Varun Saxena, sorry I didn't see your ping. I have gone through few ZooKeeper related comments in the jira. Based on my understanding I will try to help you guys
So I guess even ZKRMStateStore can get inconsistent data if it disconnects with one zookeeper server and connects to other. Not a 100% sure on this though. Maybe a zookeeper guy can chime in on this. Rakesh R, will sync work in this scenario ?
Generally sync() is recommended only when accessing ZooKeeper service from multiple clients. If only one ZooKeeper client is performing the update operation it is not required to call syncup after the connection re-establishment. For example, zkclient connected to ZK1 and successfully created a znode. Now, assume zkclient got disconnected and successfully reconnected to ZK2 the client zkclient will see the same znode in this server also. I agree with Tsuyoshi Ozawa's comments about sync()

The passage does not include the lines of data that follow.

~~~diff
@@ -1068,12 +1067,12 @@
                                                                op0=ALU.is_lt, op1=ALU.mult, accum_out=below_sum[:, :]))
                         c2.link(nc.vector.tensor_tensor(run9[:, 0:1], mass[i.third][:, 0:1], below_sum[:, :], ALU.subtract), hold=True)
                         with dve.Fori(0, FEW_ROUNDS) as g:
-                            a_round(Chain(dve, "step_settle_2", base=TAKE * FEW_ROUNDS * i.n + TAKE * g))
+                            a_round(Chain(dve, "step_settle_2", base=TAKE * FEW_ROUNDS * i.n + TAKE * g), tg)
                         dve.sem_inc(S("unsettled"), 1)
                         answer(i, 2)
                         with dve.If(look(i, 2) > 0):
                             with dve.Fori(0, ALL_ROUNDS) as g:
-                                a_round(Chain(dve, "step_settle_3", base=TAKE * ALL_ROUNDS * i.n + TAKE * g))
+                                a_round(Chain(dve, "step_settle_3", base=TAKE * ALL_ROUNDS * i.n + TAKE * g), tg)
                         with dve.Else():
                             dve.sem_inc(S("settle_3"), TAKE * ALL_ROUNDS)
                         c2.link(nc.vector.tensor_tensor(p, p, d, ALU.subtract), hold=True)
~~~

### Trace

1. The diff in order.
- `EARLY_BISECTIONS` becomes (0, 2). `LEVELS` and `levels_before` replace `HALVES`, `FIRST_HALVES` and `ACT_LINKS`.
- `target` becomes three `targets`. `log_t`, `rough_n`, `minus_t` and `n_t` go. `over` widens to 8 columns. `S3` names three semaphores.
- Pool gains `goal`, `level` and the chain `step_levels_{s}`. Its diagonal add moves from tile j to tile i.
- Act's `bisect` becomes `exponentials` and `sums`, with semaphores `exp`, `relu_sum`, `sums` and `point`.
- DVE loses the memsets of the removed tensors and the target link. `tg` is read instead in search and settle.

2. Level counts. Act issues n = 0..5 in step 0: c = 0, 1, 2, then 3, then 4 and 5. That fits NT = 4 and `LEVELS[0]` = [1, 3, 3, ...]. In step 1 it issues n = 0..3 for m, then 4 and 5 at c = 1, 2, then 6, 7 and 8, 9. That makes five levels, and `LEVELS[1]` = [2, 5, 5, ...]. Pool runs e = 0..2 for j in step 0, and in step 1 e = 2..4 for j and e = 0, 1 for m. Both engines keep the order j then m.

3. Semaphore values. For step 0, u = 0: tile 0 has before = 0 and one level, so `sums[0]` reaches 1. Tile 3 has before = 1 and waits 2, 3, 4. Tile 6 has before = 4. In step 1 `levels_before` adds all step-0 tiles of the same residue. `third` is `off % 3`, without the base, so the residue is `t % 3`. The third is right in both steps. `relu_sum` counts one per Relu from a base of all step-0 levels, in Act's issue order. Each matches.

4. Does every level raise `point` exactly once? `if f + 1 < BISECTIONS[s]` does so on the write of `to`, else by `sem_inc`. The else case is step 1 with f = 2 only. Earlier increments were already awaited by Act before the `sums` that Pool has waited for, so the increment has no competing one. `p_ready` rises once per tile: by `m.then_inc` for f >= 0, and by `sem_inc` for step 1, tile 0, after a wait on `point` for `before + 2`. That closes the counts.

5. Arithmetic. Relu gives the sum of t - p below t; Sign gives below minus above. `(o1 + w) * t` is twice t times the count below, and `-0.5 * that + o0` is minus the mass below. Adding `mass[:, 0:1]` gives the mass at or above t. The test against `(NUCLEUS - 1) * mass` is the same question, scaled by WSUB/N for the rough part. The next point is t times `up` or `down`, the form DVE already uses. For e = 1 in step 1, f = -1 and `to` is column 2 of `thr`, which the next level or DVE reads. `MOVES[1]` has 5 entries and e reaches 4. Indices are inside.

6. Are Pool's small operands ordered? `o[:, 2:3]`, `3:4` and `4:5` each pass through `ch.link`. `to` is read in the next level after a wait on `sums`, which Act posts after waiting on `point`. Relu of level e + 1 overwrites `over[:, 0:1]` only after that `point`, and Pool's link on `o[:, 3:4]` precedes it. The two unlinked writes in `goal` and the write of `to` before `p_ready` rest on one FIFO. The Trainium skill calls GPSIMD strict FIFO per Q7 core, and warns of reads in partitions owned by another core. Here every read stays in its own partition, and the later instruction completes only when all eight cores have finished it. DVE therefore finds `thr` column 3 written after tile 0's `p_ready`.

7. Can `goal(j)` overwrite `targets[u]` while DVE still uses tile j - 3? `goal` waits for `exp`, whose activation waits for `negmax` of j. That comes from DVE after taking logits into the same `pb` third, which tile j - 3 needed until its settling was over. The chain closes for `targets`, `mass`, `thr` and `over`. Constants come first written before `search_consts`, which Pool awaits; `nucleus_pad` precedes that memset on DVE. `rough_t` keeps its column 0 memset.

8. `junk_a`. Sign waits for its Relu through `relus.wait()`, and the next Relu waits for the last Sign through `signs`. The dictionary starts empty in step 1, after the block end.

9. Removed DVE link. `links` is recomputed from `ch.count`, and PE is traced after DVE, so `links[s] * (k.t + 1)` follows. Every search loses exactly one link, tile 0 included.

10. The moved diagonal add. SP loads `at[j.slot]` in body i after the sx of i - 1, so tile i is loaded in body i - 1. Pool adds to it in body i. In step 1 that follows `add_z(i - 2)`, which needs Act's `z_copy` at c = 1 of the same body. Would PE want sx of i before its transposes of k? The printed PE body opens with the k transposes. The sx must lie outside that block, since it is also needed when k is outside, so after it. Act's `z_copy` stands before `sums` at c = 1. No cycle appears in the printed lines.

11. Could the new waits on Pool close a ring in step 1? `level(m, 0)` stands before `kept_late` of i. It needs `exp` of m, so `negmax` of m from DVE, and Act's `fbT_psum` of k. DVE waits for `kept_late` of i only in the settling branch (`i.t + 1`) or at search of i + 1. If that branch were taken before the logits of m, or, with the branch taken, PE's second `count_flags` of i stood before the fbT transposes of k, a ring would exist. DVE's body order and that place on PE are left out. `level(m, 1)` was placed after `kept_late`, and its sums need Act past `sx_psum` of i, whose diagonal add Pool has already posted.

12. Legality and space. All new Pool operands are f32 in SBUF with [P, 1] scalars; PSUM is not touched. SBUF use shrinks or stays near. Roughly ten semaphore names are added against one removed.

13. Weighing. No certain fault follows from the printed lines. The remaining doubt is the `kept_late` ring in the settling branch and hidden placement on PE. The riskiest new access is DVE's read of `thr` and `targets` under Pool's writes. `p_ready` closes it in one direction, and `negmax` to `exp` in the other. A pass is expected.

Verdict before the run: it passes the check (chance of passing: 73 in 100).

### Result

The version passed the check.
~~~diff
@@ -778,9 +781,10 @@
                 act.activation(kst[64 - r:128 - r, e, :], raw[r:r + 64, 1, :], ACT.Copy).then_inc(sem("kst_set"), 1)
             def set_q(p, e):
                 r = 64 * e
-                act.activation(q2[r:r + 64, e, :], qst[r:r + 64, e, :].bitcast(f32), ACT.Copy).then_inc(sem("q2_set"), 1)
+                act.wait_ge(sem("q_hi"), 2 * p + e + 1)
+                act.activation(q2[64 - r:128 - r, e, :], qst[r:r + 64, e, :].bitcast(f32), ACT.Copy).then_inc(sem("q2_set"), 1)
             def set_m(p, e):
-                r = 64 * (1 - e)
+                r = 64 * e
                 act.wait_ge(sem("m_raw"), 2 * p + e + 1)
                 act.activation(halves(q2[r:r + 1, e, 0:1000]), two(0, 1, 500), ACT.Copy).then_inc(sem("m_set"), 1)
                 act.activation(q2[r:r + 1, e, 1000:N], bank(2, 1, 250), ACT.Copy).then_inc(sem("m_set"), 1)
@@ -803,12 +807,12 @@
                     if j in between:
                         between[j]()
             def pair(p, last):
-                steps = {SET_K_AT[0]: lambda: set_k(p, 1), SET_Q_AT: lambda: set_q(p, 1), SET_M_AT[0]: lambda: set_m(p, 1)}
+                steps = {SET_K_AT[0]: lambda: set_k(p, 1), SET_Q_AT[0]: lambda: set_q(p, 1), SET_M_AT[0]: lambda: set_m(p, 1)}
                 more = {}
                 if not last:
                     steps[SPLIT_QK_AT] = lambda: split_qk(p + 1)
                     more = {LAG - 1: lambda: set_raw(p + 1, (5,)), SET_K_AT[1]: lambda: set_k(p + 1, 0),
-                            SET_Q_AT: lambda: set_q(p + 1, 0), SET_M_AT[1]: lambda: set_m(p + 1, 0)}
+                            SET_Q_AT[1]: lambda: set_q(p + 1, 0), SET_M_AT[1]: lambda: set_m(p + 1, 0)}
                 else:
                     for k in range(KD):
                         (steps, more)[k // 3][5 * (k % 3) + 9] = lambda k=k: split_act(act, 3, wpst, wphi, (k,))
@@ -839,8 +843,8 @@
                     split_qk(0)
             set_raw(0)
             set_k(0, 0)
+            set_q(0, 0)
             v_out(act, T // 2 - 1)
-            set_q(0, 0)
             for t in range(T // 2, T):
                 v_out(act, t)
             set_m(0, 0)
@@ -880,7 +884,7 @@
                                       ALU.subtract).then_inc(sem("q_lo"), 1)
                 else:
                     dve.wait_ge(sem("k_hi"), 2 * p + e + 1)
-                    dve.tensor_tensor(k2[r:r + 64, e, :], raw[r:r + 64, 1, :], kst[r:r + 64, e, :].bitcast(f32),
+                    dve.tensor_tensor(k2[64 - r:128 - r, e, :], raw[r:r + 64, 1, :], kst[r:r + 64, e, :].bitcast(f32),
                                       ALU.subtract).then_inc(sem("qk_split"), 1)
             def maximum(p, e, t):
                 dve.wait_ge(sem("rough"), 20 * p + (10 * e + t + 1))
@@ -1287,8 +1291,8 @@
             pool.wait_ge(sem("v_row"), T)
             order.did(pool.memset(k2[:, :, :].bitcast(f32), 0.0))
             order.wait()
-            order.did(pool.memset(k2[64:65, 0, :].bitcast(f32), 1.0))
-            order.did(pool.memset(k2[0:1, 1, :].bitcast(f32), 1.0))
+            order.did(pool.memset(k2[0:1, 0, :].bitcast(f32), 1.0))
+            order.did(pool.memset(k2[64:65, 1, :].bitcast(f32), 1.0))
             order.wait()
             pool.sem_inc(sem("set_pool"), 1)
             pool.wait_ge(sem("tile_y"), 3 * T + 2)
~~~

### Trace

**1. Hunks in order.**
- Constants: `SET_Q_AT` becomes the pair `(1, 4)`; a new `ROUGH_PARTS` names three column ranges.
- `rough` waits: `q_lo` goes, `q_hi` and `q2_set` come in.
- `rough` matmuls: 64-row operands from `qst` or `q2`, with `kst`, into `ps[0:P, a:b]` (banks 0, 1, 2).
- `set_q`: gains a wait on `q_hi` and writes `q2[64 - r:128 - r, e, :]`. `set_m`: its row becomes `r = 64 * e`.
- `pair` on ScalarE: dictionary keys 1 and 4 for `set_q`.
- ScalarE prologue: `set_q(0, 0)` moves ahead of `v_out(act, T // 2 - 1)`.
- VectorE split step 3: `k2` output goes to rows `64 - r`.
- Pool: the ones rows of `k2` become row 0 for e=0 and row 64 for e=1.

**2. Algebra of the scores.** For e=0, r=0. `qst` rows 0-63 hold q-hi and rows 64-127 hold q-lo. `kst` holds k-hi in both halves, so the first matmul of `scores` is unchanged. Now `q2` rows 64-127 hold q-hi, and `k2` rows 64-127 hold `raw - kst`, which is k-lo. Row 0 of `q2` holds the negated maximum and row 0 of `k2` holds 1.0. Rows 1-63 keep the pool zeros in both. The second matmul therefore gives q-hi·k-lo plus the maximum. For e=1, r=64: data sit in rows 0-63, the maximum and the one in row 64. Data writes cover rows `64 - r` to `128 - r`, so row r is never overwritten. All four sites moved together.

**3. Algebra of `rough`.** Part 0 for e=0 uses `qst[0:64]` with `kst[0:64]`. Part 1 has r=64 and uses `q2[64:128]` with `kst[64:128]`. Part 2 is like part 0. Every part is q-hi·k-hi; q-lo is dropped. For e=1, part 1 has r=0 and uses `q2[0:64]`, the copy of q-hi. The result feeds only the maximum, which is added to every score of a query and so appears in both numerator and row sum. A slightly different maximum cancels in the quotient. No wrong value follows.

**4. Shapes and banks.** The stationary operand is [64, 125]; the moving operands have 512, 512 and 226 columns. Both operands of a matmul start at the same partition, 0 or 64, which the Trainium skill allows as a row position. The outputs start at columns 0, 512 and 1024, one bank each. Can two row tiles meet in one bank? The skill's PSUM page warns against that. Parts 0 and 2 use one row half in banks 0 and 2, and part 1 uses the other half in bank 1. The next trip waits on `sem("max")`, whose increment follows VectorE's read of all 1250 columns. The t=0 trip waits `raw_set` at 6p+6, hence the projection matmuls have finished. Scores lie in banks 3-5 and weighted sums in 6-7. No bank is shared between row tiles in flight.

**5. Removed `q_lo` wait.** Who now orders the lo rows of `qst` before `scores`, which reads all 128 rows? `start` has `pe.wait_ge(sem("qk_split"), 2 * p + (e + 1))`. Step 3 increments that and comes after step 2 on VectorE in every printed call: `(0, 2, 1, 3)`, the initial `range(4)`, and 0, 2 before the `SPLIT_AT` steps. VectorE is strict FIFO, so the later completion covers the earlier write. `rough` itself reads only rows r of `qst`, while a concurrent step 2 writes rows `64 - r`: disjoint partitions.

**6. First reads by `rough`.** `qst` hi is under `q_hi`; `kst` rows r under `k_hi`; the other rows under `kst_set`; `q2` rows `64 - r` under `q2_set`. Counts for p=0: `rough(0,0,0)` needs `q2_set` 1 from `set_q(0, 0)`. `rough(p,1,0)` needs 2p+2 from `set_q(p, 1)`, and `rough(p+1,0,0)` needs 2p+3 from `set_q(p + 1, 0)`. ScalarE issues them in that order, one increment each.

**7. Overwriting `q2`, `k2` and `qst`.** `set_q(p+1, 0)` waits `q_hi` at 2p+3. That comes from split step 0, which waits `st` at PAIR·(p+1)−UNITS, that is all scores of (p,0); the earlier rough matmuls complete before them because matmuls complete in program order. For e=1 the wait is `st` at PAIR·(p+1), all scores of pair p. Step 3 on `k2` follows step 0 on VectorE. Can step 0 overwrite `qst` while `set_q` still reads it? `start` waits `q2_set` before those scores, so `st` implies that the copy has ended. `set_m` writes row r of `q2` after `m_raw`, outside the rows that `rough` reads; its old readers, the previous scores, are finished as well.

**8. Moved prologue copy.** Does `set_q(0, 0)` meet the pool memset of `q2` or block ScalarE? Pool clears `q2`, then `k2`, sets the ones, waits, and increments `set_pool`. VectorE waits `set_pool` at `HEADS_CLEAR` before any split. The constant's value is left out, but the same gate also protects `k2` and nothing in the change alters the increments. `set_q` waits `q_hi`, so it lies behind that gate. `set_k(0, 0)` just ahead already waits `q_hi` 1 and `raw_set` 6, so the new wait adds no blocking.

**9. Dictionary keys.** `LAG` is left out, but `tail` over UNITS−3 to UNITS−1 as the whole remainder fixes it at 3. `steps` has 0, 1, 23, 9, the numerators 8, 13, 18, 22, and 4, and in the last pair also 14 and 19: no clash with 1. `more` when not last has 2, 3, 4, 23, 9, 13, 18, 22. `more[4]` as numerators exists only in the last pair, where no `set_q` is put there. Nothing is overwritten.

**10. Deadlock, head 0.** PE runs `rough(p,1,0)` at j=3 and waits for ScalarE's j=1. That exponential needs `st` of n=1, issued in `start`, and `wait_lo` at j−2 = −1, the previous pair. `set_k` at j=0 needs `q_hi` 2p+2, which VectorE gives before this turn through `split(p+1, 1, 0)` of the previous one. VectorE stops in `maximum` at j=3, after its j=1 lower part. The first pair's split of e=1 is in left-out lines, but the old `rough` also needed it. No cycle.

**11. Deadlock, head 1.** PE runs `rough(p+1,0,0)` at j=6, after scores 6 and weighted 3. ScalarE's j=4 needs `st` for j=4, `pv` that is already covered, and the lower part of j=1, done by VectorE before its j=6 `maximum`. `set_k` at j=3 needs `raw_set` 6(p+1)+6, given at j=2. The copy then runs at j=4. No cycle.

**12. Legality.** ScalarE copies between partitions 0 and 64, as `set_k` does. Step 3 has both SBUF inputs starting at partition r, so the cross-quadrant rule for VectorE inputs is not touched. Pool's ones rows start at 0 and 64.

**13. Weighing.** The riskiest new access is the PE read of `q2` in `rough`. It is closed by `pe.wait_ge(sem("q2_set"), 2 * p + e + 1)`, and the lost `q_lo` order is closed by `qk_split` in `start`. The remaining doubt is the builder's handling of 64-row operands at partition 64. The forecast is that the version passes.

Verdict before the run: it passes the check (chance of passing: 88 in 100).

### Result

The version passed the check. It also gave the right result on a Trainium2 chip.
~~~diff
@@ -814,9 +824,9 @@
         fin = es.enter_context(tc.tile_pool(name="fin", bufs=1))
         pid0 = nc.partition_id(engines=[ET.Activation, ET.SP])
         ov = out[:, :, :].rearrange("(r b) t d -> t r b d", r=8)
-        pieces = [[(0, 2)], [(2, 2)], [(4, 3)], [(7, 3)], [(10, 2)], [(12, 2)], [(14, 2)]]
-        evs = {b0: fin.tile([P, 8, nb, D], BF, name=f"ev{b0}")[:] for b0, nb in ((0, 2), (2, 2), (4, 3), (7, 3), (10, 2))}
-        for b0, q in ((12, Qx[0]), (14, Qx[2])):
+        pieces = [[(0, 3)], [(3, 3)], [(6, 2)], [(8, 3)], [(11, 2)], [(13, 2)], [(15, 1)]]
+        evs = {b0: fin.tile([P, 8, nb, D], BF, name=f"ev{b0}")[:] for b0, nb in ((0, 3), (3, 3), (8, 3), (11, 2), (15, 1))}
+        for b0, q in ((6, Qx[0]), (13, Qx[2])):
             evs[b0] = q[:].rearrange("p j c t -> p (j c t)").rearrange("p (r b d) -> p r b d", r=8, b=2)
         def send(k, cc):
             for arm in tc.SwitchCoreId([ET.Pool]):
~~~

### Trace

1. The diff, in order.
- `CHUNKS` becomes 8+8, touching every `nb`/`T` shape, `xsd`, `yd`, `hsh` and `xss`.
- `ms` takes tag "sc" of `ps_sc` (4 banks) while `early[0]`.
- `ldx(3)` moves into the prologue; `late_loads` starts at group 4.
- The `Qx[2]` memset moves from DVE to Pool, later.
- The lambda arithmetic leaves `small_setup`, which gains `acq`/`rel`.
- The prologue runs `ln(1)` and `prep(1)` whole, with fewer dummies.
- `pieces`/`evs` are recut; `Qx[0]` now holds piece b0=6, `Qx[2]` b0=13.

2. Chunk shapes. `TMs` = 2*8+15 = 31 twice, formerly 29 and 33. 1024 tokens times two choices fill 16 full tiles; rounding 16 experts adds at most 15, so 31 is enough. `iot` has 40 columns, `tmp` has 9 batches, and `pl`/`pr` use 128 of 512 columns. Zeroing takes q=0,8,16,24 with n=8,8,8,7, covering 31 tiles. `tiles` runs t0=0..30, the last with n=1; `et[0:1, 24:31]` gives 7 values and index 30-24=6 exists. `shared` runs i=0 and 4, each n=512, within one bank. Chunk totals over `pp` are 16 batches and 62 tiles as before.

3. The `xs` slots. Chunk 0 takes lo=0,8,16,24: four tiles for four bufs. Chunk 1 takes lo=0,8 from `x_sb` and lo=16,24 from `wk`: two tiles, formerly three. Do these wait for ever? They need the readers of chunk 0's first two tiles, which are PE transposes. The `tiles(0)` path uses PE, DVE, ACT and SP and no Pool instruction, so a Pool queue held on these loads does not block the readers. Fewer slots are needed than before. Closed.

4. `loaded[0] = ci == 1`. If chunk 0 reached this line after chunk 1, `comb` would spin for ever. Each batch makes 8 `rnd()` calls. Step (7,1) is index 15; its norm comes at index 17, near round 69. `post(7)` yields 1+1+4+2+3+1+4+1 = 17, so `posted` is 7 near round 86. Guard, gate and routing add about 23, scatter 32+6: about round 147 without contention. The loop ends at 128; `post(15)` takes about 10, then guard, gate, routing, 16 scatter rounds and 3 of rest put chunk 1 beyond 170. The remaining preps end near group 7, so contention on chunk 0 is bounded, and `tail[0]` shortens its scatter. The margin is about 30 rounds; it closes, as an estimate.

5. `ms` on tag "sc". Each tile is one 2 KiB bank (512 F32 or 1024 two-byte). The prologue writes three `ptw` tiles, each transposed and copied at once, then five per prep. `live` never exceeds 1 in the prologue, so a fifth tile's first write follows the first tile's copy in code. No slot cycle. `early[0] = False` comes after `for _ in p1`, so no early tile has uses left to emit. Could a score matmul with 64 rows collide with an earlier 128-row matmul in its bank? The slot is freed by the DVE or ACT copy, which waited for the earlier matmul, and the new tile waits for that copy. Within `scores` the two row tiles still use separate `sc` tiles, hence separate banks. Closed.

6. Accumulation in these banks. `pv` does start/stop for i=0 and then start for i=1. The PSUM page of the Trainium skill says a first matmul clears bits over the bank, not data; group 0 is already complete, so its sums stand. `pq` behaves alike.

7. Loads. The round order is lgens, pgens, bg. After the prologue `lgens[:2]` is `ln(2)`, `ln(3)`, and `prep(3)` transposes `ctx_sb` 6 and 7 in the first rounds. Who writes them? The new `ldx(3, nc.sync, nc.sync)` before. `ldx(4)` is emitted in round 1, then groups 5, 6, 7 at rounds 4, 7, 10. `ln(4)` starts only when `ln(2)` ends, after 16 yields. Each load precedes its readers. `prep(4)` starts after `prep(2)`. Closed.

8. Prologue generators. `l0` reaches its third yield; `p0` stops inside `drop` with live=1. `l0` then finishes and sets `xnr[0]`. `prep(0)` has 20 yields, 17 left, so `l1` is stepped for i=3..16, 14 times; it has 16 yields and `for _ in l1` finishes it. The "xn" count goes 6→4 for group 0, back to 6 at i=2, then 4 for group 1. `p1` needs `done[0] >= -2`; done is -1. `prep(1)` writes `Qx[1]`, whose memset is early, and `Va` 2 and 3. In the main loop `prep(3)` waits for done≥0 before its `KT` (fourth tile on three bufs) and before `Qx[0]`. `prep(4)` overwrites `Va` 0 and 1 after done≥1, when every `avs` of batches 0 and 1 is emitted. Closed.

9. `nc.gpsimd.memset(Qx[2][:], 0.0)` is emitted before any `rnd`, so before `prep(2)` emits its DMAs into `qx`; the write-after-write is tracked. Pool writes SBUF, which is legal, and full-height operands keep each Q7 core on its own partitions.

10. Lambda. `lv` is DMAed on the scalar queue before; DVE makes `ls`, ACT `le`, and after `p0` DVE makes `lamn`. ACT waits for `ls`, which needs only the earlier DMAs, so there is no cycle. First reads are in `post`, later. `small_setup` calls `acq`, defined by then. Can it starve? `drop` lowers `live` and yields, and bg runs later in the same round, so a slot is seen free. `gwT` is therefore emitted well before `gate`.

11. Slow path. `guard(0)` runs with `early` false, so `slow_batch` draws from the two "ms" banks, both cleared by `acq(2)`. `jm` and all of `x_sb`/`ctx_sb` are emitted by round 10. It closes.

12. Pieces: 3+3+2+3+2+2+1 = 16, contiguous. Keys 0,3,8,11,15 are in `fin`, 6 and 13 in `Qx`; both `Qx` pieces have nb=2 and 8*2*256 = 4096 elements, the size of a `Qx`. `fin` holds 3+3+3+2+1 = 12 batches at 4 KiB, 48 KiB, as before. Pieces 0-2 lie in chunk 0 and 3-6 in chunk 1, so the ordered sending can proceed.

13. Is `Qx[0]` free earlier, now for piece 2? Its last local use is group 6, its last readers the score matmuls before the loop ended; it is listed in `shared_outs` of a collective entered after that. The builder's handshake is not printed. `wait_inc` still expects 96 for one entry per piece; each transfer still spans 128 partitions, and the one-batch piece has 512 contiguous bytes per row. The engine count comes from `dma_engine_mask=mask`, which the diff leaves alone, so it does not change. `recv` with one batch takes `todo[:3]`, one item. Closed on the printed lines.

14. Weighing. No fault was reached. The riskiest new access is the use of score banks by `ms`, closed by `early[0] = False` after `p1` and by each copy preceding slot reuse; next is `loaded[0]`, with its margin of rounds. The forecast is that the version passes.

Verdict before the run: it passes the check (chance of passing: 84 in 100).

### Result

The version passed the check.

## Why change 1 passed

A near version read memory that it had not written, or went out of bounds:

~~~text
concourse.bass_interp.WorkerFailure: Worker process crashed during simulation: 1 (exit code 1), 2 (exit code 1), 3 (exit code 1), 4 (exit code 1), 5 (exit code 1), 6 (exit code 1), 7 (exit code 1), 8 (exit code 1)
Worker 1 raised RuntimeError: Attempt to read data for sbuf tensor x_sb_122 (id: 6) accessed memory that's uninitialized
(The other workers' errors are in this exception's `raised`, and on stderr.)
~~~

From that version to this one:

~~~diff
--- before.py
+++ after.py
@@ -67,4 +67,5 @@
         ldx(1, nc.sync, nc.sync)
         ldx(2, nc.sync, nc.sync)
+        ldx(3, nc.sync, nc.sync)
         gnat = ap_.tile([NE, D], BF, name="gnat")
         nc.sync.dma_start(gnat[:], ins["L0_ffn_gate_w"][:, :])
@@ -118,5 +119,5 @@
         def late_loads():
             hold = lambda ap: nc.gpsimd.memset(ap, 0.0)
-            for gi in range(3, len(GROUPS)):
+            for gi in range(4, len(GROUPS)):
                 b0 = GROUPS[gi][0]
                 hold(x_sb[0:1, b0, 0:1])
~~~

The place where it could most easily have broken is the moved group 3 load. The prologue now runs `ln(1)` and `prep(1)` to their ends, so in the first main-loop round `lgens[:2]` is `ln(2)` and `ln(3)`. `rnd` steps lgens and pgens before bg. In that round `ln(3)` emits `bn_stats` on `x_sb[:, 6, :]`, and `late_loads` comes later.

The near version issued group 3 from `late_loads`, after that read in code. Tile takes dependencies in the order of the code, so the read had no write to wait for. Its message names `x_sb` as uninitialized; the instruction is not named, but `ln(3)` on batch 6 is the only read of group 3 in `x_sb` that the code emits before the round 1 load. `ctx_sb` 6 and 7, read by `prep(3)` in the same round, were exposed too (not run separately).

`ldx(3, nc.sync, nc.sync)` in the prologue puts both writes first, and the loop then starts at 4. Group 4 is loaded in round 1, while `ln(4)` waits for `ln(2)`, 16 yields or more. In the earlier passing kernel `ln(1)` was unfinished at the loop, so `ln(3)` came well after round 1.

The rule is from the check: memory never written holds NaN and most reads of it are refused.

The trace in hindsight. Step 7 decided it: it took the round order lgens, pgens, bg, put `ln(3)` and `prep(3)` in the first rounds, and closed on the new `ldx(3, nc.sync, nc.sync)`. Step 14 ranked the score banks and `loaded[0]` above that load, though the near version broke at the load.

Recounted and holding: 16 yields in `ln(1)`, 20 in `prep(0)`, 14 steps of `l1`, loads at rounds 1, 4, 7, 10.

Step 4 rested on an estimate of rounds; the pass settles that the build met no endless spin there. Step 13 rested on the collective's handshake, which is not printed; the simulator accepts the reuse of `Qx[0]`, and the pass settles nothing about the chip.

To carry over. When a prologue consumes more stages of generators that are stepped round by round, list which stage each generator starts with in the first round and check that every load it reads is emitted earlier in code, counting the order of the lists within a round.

FYI: sync() call is a costly operation, internally this will force the connected server to sync up the data from the Leader ZK server. Probably in your logic after creating the new ZooKeeper connection it can do a sync() call before performing any operation.
It looks exhaust, but it's not: reconnection to other ZooKeeper servers are done at ClientCnxn#startConnect in a main thread of ZooKeeper's client. Please note that a session is not equal to a connection in ZooKeeper. What we can do it to retry with current zookeeper client. I also noticed that we shouldn't create new session when SESSIONMOVED occurs.
IMHO it is fine not to recreate a connection on SESSIONMOVED. If someone uses saved sessionid and uses the constructor new ZooKeeper(connectString, sessionTimeout, watcher, sessionId, sessionPasswd), it may give unexpected result. I hope you are not using this one in YARN.
Coming to the patch: By definition, CONNECTIONLOSS also means that we should recreate the connection?
Not required to create a new zkclient connection on errors except SESSIONEXPIRED. Because zkclient internally does connection retries to all the servers that are passed in the ZooKeeper constructor. I have one suggestion, after creating new ZooKeeper connection it can do a sync() call before performing any operation. This way will ensure consistency of data I feel.